Excerpted records below:

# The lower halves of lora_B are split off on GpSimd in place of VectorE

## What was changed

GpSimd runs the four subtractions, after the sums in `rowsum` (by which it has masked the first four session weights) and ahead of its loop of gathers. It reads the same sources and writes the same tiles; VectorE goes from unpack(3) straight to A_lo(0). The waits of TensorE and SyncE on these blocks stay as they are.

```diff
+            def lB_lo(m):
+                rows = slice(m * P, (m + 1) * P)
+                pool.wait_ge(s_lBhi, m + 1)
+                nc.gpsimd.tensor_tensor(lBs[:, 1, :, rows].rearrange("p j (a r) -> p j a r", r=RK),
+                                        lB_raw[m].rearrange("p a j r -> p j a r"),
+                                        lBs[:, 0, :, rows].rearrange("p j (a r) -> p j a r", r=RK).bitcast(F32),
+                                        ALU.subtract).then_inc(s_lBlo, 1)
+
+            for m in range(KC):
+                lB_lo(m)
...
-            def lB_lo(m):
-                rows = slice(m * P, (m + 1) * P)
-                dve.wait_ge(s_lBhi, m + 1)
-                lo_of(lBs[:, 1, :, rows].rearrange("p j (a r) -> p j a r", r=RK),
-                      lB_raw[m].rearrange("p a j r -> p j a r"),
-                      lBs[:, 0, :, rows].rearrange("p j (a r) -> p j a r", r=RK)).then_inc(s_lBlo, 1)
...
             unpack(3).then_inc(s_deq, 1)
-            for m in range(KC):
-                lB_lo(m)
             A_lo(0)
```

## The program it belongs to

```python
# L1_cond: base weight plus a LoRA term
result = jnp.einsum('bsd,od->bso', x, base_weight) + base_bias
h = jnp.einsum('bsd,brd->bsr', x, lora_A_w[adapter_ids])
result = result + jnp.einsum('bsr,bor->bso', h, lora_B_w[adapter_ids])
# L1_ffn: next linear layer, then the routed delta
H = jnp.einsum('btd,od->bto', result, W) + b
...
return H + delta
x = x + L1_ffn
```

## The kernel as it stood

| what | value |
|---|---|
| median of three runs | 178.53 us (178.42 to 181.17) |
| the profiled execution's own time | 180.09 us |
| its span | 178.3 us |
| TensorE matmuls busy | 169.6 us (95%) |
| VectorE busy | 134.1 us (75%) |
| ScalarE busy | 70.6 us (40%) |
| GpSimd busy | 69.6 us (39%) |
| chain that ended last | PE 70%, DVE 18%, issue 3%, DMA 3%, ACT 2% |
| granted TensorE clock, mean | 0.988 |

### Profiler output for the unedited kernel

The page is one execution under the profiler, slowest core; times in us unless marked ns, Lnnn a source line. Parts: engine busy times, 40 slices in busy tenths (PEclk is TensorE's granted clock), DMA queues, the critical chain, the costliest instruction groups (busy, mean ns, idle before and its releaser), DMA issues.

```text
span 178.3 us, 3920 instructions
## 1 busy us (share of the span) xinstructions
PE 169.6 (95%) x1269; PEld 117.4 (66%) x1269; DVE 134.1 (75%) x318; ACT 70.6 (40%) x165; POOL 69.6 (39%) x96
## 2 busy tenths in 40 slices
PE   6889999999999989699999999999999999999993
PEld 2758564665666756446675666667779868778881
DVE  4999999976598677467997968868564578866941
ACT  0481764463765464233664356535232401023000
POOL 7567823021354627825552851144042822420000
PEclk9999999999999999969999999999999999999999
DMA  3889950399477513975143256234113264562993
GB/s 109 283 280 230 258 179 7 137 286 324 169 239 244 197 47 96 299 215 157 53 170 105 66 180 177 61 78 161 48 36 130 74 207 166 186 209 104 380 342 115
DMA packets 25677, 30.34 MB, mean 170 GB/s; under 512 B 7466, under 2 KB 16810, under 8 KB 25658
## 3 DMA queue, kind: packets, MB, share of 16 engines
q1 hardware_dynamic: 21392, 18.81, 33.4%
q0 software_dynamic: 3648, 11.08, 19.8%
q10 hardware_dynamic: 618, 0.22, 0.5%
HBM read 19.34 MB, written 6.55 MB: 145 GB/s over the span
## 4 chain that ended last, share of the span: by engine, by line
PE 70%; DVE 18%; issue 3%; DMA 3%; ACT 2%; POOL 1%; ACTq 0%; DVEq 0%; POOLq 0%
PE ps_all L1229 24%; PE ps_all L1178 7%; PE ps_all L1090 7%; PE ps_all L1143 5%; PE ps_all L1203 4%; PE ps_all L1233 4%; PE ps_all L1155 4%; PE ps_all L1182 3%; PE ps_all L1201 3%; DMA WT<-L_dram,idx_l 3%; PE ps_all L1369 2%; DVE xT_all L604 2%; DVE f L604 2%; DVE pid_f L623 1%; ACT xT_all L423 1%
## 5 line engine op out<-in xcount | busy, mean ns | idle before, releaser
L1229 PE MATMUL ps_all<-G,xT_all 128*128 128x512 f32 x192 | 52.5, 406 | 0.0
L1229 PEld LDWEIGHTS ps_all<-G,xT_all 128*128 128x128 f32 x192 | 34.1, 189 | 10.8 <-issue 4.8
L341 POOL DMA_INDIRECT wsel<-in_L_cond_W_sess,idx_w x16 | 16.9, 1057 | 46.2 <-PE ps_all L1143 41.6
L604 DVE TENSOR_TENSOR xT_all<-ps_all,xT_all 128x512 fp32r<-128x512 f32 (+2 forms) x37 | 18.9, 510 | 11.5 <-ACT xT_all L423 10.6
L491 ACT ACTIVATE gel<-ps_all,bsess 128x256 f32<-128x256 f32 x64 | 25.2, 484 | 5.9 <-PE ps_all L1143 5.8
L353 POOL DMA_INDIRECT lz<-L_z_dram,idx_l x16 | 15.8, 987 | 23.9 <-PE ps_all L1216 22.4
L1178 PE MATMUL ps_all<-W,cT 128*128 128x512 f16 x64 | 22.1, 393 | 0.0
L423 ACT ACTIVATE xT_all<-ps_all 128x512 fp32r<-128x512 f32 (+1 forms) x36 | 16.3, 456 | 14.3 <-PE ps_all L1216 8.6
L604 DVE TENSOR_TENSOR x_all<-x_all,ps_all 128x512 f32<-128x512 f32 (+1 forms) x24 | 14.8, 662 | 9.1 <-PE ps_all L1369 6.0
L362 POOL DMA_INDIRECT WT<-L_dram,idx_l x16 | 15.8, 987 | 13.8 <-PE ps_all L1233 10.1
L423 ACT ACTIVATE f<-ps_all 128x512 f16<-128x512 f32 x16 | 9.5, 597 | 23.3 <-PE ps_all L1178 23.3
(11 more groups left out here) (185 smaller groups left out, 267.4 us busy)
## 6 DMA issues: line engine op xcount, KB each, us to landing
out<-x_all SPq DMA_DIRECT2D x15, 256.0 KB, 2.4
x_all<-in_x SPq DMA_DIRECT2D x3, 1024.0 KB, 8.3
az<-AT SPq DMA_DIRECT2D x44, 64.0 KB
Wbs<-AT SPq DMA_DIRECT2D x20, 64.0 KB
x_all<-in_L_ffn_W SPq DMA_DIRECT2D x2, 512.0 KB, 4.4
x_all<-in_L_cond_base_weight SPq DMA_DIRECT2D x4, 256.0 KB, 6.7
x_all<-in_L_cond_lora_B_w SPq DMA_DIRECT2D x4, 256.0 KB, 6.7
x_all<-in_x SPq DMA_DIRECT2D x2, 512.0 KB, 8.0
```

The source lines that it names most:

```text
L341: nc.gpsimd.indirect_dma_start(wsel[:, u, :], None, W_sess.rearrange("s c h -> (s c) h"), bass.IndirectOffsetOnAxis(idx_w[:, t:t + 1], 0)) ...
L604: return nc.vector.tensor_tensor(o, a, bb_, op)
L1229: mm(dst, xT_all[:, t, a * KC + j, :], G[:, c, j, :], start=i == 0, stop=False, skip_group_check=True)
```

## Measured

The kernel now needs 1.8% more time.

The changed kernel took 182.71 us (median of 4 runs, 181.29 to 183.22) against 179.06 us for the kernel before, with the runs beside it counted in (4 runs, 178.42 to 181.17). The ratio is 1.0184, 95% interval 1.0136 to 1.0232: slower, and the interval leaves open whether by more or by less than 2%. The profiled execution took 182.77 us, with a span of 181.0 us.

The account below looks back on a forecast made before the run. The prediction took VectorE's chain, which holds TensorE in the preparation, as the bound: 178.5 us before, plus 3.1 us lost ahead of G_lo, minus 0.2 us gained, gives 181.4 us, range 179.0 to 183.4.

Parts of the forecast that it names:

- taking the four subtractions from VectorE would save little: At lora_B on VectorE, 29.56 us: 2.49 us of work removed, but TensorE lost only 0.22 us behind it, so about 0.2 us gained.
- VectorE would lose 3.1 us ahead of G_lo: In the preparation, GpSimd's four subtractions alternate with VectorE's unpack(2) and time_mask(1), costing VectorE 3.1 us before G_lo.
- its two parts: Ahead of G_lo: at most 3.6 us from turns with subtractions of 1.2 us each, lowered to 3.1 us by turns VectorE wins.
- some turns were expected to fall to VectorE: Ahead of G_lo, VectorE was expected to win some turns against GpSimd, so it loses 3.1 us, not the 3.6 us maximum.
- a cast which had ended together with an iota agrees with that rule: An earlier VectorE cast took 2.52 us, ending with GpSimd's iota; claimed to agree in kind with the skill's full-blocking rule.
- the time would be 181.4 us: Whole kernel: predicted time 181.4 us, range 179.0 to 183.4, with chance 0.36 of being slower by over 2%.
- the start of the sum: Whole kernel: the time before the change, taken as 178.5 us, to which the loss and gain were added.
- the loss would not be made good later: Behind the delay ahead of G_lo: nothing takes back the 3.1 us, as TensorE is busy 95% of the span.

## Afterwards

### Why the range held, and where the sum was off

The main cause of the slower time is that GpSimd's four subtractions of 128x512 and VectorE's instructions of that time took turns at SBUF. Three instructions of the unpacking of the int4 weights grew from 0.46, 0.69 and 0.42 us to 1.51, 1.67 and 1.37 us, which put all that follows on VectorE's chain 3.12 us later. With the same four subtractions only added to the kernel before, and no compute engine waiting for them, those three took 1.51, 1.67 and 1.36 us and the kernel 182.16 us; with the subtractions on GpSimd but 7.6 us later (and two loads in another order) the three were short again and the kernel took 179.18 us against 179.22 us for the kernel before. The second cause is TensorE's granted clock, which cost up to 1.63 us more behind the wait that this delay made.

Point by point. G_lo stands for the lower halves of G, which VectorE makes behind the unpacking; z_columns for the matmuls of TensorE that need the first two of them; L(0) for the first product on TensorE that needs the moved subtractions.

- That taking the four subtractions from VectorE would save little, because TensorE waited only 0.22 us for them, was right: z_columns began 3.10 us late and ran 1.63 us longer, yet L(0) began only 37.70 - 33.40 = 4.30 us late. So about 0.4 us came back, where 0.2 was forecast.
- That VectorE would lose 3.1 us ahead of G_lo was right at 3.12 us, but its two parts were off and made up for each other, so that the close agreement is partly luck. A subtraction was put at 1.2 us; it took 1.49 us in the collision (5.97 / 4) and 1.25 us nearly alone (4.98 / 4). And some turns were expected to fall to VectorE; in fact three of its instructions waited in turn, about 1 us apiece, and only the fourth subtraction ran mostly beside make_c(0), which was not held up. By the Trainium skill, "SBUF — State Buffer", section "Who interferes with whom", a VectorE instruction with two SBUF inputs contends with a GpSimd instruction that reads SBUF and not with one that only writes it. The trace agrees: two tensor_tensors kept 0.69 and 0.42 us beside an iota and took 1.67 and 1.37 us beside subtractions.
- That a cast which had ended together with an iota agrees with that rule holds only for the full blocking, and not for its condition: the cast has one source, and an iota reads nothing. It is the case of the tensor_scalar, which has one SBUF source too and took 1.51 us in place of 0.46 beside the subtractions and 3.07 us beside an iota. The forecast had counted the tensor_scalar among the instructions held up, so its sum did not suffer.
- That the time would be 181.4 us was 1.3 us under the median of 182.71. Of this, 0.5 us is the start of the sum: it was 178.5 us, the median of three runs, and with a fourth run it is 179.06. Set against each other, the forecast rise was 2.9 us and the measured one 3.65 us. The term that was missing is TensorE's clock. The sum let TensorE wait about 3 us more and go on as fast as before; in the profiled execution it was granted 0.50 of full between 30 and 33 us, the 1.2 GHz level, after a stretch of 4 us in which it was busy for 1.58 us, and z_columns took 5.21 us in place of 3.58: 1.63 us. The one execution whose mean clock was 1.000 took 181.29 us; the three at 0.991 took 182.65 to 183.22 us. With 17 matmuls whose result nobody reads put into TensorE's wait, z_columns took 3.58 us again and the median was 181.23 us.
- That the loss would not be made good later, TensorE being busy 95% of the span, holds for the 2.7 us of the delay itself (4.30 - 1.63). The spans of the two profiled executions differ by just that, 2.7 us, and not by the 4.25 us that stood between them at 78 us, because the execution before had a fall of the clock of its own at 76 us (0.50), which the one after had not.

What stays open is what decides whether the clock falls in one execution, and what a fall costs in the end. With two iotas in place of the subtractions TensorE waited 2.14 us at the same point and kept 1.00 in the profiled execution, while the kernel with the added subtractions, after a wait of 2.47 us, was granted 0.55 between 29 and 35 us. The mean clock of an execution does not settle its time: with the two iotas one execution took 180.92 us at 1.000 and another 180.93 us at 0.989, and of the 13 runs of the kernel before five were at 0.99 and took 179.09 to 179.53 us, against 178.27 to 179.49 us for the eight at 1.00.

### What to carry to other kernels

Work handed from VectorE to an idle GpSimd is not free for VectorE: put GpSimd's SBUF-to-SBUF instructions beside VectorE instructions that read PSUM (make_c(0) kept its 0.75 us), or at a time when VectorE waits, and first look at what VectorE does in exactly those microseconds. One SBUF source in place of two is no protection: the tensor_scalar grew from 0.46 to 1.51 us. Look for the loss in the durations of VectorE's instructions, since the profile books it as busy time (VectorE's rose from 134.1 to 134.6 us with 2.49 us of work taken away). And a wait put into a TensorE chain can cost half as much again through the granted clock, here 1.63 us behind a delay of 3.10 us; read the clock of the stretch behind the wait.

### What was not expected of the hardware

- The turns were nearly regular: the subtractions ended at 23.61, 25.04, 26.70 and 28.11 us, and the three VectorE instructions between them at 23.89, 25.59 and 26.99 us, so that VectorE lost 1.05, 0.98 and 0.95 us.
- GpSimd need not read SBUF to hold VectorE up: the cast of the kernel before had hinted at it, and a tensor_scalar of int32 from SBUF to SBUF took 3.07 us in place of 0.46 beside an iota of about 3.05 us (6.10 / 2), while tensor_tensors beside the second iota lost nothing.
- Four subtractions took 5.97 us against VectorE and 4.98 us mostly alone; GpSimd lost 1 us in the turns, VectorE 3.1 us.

End of Excerpted records.

**Task details:** Search the data above for the word "PEld" and count the lines where it appears. Only the number should be given.

**Answer to this task:** 3